子どもたちの「理科離れ」が叫ばれてから久しいが、この解決には科学の楽しさを幼少期から教えることこそ重要だろう。何もすべての子どもに難解な数学、理科を学ばせる必要はない。あらゆる分野で個性を伸ばす教育、競争を肯定し、出る杭を伸ばす教育こそが求められるのではないだろうか。平等に重きを置きすぎた「ゆとり教育」は、高度な人材育成という意味では大きなマイナスであったとも言える。

もう一つの課題は、科学技術政策の総合調整能力と戦力性の欠如だ。
日本が「科学技術立国」をめざすためには、国を挙げての戦略が必要なことは言うまでもない。文部科学省(旧科学技術庁)だけがいくら頑張っても、成果は得られないのだ。

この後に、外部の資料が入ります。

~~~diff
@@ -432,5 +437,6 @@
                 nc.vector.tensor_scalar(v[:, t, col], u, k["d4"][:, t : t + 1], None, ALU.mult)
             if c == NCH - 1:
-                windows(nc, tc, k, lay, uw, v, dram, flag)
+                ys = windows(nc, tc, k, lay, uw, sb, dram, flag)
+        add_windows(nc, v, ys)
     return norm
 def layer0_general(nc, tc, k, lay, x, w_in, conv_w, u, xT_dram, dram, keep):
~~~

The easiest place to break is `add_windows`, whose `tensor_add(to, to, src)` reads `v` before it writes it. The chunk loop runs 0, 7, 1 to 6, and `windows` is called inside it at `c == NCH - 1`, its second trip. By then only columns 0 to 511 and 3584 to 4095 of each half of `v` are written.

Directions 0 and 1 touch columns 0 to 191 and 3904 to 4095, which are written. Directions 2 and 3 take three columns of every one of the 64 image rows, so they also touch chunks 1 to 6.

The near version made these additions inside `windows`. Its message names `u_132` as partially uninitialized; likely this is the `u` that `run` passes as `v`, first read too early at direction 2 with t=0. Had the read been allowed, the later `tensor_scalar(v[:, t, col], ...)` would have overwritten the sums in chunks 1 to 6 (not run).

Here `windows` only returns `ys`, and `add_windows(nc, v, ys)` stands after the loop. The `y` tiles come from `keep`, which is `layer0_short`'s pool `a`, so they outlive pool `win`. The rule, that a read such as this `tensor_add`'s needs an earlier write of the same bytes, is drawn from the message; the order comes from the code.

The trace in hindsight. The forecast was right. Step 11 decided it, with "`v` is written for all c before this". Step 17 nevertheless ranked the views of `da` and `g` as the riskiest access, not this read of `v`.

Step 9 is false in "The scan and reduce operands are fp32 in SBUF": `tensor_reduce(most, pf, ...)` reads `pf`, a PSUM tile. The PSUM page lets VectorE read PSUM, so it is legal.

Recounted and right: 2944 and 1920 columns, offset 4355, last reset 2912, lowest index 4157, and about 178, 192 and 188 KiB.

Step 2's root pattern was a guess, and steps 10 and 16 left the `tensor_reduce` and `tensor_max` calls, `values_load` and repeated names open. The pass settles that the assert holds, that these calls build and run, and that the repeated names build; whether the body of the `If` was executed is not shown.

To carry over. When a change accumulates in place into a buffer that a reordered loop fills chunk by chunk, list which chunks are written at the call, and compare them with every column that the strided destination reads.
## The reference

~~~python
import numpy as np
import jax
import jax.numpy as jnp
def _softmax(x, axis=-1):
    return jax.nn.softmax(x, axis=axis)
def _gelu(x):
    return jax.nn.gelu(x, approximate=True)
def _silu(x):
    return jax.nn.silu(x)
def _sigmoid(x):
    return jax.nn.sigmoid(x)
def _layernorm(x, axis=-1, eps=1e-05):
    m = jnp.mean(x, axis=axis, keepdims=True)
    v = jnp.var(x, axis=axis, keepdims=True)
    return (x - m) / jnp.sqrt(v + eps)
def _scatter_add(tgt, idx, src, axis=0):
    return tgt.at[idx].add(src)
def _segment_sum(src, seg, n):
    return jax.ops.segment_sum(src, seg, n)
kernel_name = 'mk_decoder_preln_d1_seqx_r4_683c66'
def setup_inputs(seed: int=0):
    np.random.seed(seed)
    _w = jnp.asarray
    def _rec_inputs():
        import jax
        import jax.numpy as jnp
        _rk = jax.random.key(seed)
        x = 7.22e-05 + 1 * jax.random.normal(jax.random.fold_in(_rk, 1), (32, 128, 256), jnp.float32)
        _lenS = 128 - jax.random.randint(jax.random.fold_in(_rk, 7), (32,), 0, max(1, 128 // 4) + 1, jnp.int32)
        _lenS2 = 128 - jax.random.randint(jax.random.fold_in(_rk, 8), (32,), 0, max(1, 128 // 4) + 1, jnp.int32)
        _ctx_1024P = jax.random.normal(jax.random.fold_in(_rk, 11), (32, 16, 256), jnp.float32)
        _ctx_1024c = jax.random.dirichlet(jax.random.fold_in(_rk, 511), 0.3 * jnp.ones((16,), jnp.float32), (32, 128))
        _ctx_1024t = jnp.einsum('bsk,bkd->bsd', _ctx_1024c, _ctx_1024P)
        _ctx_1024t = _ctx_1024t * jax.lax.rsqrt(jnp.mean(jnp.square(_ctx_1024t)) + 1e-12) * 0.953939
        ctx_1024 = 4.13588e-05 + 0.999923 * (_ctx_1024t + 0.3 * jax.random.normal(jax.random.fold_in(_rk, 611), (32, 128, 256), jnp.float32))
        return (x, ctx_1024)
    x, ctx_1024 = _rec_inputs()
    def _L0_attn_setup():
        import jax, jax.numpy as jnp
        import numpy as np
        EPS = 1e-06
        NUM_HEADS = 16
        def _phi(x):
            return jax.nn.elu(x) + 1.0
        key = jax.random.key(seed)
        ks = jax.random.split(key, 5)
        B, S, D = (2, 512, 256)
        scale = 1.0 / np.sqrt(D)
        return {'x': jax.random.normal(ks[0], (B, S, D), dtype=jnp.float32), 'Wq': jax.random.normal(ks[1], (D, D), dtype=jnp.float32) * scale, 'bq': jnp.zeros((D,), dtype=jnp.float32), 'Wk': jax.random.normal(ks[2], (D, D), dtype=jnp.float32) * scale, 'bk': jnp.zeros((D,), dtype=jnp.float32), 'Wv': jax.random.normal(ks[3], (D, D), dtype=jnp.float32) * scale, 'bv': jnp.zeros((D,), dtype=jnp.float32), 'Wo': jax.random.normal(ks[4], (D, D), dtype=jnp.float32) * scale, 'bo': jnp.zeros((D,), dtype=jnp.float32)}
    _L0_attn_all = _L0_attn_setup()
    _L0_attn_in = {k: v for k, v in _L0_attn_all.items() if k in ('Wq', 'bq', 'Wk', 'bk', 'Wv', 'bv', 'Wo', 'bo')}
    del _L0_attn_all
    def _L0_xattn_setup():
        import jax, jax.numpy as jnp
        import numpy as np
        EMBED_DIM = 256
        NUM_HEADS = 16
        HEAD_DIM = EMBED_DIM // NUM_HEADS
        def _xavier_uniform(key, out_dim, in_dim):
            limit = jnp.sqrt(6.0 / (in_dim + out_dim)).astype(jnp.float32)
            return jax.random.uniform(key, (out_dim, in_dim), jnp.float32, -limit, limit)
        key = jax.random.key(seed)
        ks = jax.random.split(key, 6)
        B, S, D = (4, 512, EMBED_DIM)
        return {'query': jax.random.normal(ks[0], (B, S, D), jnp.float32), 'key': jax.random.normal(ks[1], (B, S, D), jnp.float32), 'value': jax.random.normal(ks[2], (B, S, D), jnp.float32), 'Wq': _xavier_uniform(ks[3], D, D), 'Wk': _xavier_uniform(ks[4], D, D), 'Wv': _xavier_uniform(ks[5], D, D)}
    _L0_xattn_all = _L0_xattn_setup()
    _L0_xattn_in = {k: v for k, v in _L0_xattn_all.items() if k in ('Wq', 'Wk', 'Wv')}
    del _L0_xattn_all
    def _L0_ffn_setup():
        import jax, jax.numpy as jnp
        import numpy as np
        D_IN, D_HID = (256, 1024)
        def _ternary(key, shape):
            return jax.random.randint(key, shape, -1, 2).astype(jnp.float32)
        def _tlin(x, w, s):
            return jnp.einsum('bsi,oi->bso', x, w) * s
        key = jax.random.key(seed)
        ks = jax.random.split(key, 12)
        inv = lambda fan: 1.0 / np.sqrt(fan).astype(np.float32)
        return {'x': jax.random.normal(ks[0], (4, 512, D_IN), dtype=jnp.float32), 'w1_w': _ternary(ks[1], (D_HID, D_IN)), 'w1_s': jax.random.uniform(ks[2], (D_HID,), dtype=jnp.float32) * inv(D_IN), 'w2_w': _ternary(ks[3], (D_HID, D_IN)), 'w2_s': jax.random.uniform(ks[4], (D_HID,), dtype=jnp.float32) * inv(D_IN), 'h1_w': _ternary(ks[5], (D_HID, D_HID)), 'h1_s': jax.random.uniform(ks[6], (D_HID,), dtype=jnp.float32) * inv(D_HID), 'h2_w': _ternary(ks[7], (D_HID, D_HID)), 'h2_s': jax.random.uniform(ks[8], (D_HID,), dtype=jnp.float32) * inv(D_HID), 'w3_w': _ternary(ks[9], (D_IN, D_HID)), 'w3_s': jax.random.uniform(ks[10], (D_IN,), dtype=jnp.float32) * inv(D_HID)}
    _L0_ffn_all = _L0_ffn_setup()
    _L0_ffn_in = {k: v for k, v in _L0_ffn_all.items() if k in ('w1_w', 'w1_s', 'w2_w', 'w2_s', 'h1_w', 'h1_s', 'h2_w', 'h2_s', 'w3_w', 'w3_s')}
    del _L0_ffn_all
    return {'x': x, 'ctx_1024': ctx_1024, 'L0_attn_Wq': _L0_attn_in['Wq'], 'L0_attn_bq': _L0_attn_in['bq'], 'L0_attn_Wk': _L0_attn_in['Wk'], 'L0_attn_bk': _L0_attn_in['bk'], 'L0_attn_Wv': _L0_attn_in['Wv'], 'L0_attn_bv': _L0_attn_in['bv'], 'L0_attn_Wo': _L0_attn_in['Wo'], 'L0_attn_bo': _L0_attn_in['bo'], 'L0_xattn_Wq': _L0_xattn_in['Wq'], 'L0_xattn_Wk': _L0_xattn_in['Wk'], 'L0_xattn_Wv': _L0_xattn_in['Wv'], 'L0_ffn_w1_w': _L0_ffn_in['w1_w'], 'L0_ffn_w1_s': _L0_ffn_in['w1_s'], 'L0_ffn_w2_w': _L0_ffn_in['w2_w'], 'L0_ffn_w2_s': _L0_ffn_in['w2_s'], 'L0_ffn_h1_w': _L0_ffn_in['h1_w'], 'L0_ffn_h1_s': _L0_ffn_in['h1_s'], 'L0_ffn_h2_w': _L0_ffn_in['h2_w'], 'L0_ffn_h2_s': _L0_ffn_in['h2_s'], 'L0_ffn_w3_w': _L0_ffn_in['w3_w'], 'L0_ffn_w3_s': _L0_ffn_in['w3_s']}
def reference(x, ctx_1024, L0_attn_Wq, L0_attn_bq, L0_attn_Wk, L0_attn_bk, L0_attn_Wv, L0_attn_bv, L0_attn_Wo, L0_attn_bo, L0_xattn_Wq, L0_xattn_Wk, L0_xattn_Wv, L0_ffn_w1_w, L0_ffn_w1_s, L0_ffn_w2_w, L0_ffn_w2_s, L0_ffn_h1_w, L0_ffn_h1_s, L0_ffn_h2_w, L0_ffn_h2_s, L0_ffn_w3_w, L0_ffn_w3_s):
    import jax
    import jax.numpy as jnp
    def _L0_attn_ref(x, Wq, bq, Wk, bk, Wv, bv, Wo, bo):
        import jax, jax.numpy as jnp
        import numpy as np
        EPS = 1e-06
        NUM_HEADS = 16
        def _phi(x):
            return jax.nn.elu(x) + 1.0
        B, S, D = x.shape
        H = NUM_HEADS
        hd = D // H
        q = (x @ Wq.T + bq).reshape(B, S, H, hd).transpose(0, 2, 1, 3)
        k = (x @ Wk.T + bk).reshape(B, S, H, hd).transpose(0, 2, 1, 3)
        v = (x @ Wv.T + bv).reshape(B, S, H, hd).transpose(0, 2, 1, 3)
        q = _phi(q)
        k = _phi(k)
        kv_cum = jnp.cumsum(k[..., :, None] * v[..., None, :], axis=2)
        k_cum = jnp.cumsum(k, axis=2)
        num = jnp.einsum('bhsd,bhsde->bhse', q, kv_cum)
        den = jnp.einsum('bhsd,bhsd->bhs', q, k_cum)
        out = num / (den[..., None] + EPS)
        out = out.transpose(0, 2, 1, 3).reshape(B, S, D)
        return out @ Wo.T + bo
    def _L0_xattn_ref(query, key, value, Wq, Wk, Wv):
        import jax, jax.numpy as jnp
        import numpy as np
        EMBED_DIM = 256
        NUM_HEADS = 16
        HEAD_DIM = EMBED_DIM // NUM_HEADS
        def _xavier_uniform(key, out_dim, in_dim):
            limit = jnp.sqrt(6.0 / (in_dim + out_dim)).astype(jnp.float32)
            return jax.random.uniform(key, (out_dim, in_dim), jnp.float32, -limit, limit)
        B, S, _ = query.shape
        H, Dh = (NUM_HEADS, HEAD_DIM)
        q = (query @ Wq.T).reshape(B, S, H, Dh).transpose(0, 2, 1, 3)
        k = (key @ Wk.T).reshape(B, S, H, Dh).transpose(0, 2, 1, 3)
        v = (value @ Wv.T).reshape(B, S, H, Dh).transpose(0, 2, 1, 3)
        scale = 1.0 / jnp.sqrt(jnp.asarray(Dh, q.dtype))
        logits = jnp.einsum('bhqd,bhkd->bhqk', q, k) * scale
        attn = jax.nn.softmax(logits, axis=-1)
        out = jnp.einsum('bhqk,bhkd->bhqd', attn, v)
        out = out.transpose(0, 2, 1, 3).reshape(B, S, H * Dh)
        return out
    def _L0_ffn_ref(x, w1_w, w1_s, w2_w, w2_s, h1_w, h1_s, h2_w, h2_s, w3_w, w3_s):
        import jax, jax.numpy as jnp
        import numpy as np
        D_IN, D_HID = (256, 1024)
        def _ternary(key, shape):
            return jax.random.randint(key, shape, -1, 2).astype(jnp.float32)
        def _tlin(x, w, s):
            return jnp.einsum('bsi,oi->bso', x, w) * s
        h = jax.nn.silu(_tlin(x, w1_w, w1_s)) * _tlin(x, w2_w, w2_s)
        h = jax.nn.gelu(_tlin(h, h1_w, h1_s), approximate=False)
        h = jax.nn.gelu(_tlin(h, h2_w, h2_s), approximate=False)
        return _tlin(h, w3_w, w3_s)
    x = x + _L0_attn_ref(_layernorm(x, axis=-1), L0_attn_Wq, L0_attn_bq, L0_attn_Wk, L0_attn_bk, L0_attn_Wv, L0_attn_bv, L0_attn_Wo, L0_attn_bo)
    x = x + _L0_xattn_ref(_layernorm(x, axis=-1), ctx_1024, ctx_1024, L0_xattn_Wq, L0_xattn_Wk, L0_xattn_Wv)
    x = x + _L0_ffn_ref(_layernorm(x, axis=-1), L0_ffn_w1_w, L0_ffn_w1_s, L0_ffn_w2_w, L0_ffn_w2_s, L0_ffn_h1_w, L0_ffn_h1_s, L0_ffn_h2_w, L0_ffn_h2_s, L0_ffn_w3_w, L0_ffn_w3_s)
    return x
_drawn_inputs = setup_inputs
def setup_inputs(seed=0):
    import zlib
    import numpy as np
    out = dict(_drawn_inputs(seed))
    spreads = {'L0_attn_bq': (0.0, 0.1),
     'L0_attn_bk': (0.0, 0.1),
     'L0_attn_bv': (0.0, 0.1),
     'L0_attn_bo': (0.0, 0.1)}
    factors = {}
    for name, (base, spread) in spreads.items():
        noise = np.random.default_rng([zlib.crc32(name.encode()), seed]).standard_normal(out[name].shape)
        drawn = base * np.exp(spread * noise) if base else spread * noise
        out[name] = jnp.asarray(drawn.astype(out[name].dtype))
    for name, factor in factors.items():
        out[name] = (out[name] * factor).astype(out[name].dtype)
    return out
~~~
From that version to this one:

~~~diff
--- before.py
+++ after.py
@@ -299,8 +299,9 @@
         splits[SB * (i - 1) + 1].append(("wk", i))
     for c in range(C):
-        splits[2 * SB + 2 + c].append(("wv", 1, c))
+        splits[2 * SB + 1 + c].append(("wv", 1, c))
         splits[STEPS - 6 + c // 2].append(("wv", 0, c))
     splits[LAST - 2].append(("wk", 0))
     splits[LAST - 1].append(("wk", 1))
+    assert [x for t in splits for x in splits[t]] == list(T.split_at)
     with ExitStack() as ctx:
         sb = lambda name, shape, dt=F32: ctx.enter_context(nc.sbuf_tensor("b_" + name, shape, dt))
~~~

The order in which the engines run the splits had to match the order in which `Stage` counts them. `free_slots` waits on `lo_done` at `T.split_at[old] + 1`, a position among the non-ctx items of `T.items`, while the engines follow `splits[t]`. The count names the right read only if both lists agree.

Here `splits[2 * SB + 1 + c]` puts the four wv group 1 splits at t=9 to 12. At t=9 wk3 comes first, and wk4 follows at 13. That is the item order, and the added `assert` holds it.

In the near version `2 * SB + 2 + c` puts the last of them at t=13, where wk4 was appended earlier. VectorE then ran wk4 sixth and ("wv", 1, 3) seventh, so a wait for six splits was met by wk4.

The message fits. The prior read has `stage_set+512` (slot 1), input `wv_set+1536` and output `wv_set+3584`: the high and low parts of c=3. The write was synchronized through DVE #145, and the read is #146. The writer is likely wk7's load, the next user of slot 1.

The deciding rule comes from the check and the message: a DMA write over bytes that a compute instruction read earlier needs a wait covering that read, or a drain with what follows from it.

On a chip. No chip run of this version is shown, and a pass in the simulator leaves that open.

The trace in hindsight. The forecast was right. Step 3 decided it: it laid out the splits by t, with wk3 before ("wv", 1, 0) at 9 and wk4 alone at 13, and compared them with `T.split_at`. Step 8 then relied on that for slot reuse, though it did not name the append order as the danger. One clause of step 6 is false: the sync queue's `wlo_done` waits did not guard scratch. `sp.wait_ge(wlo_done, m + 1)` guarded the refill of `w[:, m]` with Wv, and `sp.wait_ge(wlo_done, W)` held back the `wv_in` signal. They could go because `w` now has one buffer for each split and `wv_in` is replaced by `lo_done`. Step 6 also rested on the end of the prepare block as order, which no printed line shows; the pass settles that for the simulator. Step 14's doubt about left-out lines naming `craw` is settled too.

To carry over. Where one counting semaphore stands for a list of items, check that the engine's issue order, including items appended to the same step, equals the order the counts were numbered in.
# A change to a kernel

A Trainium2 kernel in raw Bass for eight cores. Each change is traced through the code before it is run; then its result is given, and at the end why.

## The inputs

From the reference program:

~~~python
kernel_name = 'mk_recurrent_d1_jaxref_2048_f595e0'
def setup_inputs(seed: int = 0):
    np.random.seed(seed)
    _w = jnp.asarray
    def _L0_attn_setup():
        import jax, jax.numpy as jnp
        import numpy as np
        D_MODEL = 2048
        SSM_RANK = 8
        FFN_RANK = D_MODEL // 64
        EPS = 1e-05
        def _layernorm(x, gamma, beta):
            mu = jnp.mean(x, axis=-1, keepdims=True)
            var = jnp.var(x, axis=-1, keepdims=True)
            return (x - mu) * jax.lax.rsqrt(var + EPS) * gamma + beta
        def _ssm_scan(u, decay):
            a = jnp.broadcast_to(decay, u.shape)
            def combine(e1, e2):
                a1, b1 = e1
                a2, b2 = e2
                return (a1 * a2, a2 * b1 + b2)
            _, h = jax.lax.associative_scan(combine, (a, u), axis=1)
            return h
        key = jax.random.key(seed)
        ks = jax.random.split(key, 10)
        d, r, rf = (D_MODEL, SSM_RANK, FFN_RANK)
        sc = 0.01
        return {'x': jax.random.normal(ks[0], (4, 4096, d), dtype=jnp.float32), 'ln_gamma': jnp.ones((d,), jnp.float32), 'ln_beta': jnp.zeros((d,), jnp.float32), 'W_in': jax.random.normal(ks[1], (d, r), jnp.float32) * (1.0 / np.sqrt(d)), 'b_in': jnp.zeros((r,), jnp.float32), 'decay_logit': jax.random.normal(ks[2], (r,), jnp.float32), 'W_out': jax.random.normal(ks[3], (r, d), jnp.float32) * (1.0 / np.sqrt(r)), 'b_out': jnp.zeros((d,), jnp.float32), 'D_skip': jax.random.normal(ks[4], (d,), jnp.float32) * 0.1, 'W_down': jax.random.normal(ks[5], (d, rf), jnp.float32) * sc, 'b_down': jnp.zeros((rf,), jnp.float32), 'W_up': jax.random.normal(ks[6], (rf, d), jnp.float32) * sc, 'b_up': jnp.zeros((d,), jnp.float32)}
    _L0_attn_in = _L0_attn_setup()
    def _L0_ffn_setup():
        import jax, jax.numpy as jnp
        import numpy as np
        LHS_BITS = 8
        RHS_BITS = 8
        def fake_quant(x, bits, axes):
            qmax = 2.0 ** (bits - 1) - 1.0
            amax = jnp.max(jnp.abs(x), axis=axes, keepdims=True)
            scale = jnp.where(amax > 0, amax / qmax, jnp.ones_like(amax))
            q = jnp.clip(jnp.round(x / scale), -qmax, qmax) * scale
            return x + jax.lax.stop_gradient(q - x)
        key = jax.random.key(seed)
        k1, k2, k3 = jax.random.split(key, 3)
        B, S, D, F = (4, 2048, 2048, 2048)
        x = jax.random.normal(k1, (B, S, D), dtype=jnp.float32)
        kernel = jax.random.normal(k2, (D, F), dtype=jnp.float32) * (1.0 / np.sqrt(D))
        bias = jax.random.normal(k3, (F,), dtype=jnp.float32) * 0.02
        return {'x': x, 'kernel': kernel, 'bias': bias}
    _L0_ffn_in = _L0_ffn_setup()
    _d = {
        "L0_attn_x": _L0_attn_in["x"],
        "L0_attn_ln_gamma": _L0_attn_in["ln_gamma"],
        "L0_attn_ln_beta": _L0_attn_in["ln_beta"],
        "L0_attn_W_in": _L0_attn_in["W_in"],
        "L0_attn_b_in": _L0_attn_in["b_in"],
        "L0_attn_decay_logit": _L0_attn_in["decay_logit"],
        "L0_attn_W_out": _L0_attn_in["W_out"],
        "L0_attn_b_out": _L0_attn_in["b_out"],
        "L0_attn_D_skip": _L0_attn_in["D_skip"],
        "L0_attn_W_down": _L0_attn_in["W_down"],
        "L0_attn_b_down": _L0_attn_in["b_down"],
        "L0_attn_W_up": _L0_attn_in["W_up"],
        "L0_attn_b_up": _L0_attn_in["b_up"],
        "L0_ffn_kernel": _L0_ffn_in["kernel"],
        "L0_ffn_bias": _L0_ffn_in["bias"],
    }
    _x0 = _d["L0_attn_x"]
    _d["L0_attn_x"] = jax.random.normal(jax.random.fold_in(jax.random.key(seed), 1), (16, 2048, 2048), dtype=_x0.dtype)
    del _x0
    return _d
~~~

このため、平成13年の省庁再編で内閣府に総合科学技術会議が設置され、この会議が企画立案する基本方針の下に研究開発が行われることになった。しかし、まだまだ、各省庁が提案する研究開発予算を調整する役割から抜け出せていない。(永年科学技術政策に携わって来た私としても、自らの非力を恥じなければならいが…)

ただし、法的枠組みの上では、総合科学技術会議には国家戦略会議と同じく、国の重要基本政策の立案の役割を与えられている。要は運用方法であり、政治が強い意志を示せば、より強い権限を発揮し、国家目標を定め、各省庁のみでなく学界、産業界も含めて集中投資を行うような仕組み、戦略と呼ぶにふさわしい方針を策定できる筈なのである。

現在の情況、世界ナンバーワンを目指さないような科学技術政策(?)が続くのならば、我が国は厳しい国際社会の競争に勝ち残ることはできない。TPPを始めとするEPA(経済連携協定)により、知的財産を取引する国際ルールを確立することも急務だ。

日本が新たな地平を切りひらくため、今こそ「世界ナンバーワンの科学技術創造立国」の実現に向け、全力を傾注すべきときだ。